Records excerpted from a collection
--------------------------------
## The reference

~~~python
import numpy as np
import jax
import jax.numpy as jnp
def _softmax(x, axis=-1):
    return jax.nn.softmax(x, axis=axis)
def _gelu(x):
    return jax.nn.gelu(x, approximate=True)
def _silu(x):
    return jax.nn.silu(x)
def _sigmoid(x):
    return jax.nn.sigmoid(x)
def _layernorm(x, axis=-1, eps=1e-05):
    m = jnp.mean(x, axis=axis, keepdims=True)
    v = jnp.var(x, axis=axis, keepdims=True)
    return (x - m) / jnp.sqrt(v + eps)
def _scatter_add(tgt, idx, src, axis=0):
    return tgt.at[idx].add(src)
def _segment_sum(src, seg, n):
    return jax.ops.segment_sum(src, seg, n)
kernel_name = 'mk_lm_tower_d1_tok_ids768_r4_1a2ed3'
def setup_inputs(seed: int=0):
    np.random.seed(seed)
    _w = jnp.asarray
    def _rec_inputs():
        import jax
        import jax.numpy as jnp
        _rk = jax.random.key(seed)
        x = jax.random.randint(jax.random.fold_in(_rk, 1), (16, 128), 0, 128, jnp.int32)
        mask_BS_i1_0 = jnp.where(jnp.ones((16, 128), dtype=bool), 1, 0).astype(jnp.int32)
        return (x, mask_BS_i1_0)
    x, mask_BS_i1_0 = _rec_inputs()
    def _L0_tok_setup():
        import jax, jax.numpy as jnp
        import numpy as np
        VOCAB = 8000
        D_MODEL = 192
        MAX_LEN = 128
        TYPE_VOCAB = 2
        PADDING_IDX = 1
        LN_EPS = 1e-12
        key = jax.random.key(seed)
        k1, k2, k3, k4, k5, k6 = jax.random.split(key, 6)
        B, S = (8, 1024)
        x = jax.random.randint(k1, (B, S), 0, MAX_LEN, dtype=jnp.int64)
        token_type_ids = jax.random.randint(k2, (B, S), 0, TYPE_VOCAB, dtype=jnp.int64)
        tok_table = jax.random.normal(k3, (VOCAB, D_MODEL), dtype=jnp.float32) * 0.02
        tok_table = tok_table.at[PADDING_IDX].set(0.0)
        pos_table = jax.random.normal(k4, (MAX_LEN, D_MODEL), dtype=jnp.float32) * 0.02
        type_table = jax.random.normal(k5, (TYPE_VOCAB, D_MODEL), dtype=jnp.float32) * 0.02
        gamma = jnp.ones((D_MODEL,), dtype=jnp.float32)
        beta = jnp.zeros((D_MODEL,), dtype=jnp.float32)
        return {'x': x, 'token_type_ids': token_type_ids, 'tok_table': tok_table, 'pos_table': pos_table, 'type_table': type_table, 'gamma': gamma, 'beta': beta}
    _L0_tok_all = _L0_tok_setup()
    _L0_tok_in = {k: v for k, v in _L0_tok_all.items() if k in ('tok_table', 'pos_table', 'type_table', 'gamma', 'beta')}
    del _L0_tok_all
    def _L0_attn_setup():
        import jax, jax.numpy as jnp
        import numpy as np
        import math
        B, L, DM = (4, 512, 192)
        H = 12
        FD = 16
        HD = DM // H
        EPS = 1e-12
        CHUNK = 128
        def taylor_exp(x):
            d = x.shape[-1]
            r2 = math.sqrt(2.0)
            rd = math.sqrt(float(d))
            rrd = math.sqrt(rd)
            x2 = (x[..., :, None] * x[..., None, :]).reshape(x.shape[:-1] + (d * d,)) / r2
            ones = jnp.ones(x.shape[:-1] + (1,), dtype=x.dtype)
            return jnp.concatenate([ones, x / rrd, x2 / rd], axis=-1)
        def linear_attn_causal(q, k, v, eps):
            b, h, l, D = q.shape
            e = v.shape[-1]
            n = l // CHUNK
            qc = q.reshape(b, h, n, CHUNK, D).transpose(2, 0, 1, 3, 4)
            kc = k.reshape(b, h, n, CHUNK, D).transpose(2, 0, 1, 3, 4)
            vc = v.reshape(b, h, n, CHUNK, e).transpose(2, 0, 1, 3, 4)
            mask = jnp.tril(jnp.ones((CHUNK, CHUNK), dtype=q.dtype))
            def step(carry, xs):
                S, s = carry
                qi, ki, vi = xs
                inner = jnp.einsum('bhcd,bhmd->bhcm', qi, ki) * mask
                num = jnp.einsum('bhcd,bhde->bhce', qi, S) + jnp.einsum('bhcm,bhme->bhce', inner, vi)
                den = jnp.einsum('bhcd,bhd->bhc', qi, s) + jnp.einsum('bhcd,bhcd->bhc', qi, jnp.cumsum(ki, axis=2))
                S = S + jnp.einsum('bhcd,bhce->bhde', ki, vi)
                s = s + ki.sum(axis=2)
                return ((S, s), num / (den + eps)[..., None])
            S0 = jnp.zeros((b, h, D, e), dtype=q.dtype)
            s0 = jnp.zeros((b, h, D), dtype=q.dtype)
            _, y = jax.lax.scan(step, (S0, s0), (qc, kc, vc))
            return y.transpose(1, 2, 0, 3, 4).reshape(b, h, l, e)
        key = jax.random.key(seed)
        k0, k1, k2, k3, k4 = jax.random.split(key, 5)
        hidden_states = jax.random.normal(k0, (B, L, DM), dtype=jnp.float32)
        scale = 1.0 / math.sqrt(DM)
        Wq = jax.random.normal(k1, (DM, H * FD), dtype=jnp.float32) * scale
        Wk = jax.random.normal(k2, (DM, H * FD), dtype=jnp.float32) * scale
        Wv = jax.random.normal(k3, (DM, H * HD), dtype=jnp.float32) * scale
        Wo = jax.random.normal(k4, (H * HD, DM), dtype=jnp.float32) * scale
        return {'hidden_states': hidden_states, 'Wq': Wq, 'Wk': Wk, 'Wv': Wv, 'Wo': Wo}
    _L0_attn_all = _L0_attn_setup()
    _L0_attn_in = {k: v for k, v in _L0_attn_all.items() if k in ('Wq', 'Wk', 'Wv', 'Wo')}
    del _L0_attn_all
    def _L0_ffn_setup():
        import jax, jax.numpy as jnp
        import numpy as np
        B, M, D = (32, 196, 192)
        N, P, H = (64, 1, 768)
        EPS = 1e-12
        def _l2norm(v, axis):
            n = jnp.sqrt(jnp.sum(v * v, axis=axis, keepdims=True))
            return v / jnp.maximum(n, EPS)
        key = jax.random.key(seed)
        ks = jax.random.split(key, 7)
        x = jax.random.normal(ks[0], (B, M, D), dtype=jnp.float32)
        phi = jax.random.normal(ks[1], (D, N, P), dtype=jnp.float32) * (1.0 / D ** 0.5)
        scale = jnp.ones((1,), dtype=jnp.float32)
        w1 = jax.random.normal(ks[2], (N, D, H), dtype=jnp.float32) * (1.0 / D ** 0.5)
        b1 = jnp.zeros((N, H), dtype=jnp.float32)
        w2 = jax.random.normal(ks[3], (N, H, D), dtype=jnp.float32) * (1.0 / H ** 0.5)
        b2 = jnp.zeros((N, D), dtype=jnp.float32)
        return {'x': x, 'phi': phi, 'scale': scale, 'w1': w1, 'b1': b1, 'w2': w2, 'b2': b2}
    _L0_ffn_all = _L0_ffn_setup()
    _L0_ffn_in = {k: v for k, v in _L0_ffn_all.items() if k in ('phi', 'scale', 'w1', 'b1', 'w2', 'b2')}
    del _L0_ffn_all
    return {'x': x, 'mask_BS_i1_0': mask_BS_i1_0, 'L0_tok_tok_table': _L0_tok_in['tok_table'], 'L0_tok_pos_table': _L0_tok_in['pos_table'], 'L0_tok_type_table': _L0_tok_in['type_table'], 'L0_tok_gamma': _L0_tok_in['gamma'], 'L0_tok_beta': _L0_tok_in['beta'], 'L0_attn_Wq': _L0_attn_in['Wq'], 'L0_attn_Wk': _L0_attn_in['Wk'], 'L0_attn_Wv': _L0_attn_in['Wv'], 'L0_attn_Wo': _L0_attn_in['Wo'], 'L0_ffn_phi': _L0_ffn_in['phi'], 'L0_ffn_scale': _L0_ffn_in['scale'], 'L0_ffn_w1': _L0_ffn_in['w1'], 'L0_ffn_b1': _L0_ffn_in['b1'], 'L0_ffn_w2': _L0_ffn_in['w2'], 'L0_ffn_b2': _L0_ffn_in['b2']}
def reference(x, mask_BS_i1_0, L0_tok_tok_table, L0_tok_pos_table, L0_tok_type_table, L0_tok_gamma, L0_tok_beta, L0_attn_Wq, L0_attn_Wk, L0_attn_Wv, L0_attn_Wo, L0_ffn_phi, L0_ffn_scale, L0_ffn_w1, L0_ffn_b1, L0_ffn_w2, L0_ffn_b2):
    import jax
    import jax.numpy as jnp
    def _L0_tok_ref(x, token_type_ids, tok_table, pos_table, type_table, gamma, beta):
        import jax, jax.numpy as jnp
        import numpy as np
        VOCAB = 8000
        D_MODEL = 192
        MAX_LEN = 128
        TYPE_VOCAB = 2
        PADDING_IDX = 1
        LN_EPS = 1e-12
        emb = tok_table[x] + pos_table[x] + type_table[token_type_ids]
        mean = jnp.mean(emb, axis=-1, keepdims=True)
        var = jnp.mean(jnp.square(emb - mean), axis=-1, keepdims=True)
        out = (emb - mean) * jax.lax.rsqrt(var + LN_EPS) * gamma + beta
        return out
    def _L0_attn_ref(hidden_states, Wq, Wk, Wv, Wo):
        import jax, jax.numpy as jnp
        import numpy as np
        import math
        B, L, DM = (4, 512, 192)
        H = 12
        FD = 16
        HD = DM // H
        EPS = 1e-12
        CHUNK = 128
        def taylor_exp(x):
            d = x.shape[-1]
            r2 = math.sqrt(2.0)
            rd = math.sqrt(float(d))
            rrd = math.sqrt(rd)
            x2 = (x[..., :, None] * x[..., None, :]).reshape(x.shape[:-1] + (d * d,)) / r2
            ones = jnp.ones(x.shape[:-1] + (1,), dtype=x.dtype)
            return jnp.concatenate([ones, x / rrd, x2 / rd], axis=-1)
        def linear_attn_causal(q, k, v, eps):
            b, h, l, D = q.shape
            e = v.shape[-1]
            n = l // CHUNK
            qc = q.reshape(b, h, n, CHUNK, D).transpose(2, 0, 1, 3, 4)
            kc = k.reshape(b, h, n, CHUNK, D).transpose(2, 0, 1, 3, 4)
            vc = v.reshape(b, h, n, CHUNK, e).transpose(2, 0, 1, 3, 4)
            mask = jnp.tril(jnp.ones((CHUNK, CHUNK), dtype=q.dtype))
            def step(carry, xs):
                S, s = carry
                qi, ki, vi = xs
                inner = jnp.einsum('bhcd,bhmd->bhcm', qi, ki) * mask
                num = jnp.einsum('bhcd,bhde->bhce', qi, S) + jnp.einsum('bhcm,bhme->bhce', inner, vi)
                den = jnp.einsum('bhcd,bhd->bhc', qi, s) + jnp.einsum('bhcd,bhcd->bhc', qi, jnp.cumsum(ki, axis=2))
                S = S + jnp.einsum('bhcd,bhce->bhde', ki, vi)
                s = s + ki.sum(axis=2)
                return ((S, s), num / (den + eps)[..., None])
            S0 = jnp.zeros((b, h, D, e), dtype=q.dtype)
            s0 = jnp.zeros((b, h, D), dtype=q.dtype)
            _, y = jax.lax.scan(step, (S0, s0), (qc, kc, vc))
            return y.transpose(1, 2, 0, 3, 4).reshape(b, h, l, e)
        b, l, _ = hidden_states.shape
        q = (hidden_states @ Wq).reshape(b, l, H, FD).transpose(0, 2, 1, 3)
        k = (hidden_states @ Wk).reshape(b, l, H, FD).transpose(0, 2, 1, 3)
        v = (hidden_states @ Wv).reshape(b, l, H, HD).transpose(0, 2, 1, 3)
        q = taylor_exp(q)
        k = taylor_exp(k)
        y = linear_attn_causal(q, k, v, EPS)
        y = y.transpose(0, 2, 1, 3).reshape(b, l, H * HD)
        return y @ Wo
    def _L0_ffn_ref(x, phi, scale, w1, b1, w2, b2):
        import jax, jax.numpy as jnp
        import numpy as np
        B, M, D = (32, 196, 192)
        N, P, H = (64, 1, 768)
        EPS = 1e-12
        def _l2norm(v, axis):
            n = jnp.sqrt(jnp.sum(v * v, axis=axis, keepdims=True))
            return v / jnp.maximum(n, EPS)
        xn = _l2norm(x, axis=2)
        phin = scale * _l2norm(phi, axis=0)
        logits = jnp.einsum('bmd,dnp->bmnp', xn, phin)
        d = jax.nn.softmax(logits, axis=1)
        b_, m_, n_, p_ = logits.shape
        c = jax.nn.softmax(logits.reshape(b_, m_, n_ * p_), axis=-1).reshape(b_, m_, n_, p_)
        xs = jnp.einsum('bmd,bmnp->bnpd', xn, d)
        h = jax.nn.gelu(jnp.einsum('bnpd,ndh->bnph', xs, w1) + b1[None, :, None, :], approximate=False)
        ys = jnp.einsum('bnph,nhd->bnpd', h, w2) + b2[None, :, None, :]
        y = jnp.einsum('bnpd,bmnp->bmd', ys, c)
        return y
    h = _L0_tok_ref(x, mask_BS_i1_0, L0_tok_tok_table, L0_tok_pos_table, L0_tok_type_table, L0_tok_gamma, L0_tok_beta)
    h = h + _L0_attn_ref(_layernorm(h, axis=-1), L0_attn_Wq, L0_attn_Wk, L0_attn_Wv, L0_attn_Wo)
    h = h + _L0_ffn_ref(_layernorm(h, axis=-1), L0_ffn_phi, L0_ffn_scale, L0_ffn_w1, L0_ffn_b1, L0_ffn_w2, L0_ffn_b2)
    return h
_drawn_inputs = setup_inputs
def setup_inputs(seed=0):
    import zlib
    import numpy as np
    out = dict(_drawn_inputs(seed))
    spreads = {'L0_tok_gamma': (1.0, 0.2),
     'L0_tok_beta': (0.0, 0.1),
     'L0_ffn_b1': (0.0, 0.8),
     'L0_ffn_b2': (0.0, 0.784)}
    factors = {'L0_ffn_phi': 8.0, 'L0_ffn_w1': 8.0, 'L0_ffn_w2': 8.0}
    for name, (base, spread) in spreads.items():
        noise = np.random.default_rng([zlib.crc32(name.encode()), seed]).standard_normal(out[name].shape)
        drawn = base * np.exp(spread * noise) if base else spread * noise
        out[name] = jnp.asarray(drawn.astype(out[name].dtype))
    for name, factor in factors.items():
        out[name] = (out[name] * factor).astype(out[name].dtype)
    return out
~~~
--------------------------------
ASSIGNED TASK
If a line above contains the word "True", list it.

THE ANSWER
    return jax.nn.gelu(x, approximate=True)
    m = jnp.mean(x, axis=axis, keepdims=True)
    v = jnp.var(x, axis=axis, keepdims=True)
            n = jnp.sqrt(jnp.sum(v * v, axis=axis, keepdims=True))
        mean = jnp.mean(emb, axis=-1, keepdims=True)
        var = jnp.mean(jnp.square(emb - mean), axis=-1, keepdims=True)
            n = jnp.sqrt(jnp.sum(v * v, axis=axis, keepdims=True))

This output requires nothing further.